/
Kamis, 06 Oktober 2022 | 06:13 WIB
Kapolda Jatim Irjen Nico Afinta. (Suara.com/Achmad Ali)

Deli.Suara.com - Pernyataan menohok disampaikan Fadli Zon anggota DPR dari Fraksi Partai Gerindra atas tragedi Kanjuruhan di Malang, Jawa Timur (Jatim).

Ia mengatakan harus ada yang bertanggungjawab atas tragedi maut yang merenggut seratusan lebih nyawa manusia, salah satunya adalah orang nomor satu di kepolisian Jatim yaitu Kapolda Jatim Irjen Pol Nico Afinta.

Fadli Zon mengemukakan wajar bila Kapolri Jenderal Listyo Sigit Prabowo mencopot Nico dari jabatannya sebagai Kapolda Jatim. Ia justru menyarankan hal itu segera dilakukan, sebagaimana desakan dari banyak pihak.

"Harus ada yang bertanggung jawab. Kalau saya lihat sih kapolda juga diganti saja, kan itu aspirasi masyarakat juga," ujar Fadli di kompleks Parlemen Senayan, Jakarta, seperti dikutip dari suara.com, Kamis (6/10/2022) pagi.

Fadli Zon bahkan menyindir Irjen Nico Afinta untuk dapat lebih sensitif menanggapi desakan mundur dirinya. Nico diharapkan dapat memilih di antara dua pilihan, mundur atau tunggu pencopotan.

Namun, anggota DPR ini menyarankan bahwa sebaiknya Nico Afinta untuk secara sadar mundur sebagai Kapolda Jatim.

"Jadi harus sensitif lah melihat, misalkan, kalau di luar negeri itu bukan dicopot, mundur. Jadi masih revolusi mentalnya jalan, mereka mengundurkan diri baik itu kapolres, kapolda," sindirnya.

Gas Air Mata Ditembakkan Polisi 
Sebelumnya, Fadli tegas menyatakan kunci dari munculnya tragedi Kanjuruhan, Malang adalah gas air mata yang ditembakkan polisi.

Diketahui asap dari gas air mata yang menyesakkan itu diduga menjadi penyebab terbesar jatuhnya korban nyawa hingga lebih dari 100 orang.

Baca Juga: Jadwal Sholat Medan Sekitarnya 6 Oktober, Lengkap dengan Niatnya

"Menurut saya kuncinya jelas di situ gas air mata. Penerapan gas air mata di lapangan yang kabarnya itu tidak diperbolehkan oleh FIFA sendiri jelas," kata Fadli.

Ketua Badan Kerja Sama Antar Parlemen ini mempertanyakan aparat kepolisian, mengapa tidak melakukan penanganan dengan cara lain, tanpa gas air mata.

"Kenapa, misalnya kalau untuk mempersiapkan, mengantisipasi itu water cannon. Tentu enggak akan banyak korban, apalagi sampai meninggal," kata Fadli.
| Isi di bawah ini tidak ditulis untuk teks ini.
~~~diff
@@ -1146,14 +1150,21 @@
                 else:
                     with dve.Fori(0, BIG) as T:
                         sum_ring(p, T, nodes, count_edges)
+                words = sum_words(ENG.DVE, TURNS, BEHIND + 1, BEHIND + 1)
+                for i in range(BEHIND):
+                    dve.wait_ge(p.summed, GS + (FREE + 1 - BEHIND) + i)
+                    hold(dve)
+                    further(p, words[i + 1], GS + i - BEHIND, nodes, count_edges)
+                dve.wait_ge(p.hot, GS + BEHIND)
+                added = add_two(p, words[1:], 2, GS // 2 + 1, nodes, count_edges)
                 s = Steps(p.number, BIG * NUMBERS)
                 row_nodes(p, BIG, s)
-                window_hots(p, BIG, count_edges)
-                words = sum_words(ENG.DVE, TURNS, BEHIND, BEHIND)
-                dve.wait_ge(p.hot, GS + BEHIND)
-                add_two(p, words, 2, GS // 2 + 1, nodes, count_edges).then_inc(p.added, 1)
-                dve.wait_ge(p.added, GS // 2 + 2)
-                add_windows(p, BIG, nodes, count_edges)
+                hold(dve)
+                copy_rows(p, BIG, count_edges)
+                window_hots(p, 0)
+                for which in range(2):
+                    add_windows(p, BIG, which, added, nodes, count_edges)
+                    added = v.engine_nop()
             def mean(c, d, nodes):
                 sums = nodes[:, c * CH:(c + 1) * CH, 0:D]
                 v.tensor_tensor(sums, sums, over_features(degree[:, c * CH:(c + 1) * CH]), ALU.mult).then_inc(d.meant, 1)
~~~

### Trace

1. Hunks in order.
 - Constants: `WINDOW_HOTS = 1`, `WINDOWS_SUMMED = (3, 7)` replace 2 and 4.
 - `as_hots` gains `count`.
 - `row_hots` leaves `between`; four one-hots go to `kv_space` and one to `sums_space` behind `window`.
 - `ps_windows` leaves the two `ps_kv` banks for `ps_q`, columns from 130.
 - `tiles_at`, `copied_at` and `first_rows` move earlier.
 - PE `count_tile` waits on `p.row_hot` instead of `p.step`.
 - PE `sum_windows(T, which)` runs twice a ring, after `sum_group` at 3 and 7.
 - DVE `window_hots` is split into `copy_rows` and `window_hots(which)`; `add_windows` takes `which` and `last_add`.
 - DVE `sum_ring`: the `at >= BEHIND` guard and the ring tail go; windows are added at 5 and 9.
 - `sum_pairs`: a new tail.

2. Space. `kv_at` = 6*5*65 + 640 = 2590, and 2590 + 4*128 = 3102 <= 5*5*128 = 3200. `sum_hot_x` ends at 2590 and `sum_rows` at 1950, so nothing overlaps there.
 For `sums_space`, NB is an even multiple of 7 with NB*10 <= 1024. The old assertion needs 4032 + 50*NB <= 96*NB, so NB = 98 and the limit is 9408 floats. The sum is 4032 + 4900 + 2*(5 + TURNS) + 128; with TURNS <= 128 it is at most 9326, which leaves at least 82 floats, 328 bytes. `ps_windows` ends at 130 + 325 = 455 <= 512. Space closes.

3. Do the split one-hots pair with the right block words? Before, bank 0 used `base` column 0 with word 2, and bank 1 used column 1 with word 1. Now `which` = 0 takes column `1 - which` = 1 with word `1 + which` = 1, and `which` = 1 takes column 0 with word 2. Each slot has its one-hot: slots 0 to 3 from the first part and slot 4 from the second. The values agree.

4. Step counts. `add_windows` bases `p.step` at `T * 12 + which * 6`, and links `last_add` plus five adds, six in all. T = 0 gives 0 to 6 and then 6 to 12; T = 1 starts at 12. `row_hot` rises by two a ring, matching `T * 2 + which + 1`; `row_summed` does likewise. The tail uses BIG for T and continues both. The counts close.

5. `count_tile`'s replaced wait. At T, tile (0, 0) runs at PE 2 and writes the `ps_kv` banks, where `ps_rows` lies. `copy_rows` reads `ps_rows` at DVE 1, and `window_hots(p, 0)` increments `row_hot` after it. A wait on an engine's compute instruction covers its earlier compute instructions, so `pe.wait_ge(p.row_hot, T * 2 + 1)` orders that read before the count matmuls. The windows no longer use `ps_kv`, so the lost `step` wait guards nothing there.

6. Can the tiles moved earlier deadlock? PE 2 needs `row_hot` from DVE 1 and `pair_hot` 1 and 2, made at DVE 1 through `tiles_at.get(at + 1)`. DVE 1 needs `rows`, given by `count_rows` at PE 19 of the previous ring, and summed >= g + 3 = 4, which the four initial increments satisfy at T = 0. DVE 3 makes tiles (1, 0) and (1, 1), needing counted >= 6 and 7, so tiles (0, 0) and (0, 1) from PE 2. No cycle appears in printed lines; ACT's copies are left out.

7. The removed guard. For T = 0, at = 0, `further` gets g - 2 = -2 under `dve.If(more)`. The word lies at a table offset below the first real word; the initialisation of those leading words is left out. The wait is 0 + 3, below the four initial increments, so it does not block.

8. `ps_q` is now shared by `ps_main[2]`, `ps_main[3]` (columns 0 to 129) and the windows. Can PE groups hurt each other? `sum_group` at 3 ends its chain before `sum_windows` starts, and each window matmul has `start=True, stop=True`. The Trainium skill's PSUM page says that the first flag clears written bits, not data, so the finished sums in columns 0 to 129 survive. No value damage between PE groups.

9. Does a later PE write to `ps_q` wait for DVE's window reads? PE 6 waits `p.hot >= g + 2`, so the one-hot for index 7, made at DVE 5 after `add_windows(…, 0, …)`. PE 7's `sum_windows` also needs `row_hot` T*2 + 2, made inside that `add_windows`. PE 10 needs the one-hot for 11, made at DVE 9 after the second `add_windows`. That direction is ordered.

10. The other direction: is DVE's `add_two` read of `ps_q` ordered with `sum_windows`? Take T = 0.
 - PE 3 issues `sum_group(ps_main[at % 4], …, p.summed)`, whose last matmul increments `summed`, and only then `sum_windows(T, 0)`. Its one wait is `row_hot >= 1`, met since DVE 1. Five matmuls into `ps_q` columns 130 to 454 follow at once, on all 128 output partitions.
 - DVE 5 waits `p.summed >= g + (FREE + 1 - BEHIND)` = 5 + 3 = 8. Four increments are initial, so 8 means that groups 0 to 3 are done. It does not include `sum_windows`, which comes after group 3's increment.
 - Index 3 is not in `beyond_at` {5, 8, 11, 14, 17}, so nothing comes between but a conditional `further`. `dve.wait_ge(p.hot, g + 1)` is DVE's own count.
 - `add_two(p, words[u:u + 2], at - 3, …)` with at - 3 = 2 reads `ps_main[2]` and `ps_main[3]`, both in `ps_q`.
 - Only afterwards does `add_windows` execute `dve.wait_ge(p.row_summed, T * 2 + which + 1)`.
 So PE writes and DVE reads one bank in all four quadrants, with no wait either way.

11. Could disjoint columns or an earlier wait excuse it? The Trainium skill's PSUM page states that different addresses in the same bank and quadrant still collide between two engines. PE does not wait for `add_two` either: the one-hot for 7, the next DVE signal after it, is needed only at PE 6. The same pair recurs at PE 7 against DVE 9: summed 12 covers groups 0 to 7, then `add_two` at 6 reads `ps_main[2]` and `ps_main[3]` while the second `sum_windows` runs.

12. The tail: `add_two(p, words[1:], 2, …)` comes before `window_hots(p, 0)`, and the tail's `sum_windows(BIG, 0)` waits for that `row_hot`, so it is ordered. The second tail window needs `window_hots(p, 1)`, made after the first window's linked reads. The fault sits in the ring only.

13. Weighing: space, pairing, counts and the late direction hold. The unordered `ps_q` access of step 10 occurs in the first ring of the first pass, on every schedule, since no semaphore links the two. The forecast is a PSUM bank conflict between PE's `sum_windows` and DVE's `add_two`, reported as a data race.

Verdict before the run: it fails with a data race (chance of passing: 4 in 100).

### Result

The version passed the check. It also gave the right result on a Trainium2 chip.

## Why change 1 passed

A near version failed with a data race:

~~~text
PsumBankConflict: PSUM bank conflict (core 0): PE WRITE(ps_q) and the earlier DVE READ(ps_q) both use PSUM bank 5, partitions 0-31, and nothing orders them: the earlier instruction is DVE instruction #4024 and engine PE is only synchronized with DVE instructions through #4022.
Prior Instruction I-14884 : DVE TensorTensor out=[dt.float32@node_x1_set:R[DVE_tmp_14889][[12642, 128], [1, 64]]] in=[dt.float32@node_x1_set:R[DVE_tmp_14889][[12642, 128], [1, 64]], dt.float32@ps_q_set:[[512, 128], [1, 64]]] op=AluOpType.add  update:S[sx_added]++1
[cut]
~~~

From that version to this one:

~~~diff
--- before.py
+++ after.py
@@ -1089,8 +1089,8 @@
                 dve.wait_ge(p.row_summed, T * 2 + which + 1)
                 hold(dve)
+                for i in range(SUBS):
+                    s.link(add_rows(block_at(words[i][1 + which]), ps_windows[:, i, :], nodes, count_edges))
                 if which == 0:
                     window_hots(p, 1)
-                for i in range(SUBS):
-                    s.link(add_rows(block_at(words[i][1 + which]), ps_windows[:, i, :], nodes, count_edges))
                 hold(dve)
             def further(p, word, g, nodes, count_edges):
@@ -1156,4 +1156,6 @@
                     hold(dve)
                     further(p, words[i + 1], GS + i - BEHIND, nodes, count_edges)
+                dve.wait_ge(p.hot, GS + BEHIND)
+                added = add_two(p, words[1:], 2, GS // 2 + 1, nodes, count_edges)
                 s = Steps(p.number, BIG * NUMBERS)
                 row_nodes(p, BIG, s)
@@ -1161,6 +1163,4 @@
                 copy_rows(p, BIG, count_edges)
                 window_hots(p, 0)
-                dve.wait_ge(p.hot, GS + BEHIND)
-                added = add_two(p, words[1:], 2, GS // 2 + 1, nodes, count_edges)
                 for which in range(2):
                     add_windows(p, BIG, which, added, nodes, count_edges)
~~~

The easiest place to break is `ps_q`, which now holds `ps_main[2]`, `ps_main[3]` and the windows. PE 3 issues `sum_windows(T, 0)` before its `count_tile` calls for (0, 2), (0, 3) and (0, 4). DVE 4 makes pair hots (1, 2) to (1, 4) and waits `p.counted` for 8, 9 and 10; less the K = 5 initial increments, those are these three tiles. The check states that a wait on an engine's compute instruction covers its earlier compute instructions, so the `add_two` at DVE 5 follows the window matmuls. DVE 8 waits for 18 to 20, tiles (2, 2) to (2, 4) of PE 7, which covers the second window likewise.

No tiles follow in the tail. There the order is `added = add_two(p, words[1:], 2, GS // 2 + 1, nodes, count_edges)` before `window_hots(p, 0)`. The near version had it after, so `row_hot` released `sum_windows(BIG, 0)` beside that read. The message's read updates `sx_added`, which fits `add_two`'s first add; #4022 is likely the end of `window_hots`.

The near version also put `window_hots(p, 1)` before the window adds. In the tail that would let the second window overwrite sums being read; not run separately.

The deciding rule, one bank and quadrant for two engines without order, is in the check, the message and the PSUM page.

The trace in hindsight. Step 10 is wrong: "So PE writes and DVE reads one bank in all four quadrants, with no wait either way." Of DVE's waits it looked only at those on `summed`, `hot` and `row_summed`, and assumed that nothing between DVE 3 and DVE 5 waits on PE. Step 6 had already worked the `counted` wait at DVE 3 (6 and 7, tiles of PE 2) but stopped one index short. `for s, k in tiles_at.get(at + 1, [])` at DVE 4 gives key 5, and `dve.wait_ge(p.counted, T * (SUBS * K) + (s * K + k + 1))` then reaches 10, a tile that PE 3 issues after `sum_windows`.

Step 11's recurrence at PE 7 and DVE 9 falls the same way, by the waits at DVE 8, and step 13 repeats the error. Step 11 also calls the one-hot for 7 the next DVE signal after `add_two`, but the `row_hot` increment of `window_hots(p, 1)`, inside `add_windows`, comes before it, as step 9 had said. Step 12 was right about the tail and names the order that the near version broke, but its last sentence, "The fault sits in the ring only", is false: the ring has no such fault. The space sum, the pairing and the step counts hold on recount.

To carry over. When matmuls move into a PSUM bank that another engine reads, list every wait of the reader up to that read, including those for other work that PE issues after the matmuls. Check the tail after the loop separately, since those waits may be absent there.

Karena itu, menurut dia, seharusnya investigasi tragedi Kanjuruhan tidak bertele-tele lantaran sudah diketahui pasti sebab dan akibatnya, yakni gas air mata. Pihak yang bertanggung jawab sudah seharusnya segera ditetapkan.

"Seharusnya bisa secara cepat, paling tidak siapa yang bertanggung jawab supaya ini tidak terulang lagi. Kalau muter-muter kemudian tidak jelas atau dicari kambing hitam, salah menyalahkan," ujar Fadli.

Diketahui penggunaan gas air mata yang ditembakkan polisi ke arah suporter yang dianggap membuat onar di Stadion Kanjuruhan diduga menjadi penyebab utama atas tragedi maut ini.